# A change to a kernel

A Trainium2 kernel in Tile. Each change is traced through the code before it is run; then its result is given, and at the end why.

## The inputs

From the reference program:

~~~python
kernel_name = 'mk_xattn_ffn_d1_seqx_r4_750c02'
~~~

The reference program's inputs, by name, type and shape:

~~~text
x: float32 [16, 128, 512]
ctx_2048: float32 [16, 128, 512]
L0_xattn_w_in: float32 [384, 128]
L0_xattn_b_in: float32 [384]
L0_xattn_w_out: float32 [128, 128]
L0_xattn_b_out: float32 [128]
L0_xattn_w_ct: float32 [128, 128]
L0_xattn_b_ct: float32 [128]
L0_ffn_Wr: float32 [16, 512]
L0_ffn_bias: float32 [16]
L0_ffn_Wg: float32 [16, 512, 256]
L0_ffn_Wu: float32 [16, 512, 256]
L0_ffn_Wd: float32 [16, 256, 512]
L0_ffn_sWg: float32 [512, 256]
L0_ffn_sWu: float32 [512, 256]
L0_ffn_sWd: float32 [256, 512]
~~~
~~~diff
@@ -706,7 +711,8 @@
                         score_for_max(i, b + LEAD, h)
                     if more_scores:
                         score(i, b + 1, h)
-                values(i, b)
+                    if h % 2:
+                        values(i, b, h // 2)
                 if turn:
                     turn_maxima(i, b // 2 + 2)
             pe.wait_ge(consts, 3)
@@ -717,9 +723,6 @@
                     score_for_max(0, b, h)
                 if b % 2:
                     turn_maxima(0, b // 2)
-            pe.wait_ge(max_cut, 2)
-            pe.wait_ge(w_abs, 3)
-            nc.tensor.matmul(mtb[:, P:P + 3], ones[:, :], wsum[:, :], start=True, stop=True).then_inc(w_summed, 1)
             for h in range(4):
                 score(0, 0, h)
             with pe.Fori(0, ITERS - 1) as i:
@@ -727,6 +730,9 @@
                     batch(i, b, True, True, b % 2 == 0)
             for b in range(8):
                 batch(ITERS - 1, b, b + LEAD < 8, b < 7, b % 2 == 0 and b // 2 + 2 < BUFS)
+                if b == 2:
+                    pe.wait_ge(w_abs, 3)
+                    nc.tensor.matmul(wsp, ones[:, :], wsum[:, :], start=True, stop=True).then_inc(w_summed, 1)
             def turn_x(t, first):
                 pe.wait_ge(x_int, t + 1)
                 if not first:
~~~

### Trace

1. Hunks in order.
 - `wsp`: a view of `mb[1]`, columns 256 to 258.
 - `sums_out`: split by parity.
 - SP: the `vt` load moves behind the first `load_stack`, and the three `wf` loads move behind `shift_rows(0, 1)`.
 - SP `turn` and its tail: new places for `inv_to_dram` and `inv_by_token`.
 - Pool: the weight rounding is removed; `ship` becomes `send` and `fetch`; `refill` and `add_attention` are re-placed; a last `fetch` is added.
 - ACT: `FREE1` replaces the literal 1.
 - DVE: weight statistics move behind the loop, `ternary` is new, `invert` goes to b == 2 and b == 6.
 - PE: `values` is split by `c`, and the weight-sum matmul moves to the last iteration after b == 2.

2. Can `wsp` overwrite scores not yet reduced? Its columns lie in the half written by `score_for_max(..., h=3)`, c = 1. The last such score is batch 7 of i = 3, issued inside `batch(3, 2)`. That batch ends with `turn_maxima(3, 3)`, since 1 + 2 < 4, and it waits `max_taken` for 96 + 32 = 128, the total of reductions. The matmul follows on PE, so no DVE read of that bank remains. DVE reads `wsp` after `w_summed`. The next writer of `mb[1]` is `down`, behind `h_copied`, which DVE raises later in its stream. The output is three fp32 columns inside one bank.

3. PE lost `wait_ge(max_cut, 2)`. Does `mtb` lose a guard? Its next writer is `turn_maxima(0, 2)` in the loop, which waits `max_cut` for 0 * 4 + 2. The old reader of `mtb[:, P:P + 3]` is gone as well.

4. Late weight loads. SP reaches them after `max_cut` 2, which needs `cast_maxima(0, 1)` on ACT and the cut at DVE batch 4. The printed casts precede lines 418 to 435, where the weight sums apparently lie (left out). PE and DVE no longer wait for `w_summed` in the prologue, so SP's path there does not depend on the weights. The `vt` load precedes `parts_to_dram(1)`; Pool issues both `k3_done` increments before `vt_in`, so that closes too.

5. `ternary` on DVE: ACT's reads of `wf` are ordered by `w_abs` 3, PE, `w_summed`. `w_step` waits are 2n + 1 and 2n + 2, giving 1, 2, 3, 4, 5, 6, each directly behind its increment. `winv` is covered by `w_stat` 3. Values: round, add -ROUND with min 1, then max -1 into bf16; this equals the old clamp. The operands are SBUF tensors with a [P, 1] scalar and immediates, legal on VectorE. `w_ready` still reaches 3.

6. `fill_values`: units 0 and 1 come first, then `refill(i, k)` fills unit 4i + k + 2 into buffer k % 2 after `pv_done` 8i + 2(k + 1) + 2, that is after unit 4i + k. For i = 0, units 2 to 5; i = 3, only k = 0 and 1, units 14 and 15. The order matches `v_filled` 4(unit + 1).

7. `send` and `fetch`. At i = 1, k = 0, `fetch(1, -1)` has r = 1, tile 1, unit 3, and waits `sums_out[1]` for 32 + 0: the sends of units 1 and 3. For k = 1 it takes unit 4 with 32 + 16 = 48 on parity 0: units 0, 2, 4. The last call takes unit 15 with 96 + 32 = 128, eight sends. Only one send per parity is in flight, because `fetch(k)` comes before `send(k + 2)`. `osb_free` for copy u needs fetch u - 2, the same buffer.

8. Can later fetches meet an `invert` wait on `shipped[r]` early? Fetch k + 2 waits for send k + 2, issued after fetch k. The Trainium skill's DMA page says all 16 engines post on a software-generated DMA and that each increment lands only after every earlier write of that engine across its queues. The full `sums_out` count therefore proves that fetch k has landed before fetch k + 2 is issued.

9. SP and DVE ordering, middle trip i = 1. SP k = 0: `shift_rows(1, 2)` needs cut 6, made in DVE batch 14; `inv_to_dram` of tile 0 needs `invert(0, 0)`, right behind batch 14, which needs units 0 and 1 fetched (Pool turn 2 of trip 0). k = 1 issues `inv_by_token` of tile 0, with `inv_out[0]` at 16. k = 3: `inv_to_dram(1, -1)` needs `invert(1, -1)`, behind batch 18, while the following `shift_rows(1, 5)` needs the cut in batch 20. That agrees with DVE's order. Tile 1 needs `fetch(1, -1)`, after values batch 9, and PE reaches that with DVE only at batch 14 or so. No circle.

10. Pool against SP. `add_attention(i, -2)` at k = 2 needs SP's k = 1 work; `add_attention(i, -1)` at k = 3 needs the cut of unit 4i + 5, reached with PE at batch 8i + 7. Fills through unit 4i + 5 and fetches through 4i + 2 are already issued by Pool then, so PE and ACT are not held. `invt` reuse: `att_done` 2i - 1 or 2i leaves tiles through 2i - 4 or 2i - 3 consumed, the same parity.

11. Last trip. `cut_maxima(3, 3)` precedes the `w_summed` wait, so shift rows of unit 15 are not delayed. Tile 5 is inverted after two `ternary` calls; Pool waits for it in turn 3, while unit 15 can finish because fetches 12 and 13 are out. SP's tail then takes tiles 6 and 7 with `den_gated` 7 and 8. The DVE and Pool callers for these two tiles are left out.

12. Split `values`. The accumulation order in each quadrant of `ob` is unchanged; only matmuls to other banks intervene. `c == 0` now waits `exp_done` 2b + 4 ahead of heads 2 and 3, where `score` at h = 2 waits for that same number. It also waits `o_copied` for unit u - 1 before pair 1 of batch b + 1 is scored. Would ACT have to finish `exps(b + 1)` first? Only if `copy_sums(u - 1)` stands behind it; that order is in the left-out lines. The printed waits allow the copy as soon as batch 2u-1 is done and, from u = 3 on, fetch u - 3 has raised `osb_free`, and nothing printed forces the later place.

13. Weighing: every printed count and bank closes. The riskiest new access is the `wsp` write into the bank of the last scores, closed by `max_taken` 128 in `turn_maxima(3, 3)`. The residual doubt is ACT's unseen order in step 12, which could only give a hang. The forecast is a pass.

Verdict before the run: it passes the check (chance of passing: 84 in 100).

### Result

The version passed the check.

■ **PROBLEM TO SOLVE**
Look for the word "moves". Copy out every line of the data that has it.

■ **EXPECTED OUTPUT**
 - SP: the `vt` load moves behind the first `load_stack`, and the three `wf` loads move behind `shift_rows(0, 1)`.
 - PE: `values` is split by `c`, and the weight-sum matmul moves to the last iteration after b == 2.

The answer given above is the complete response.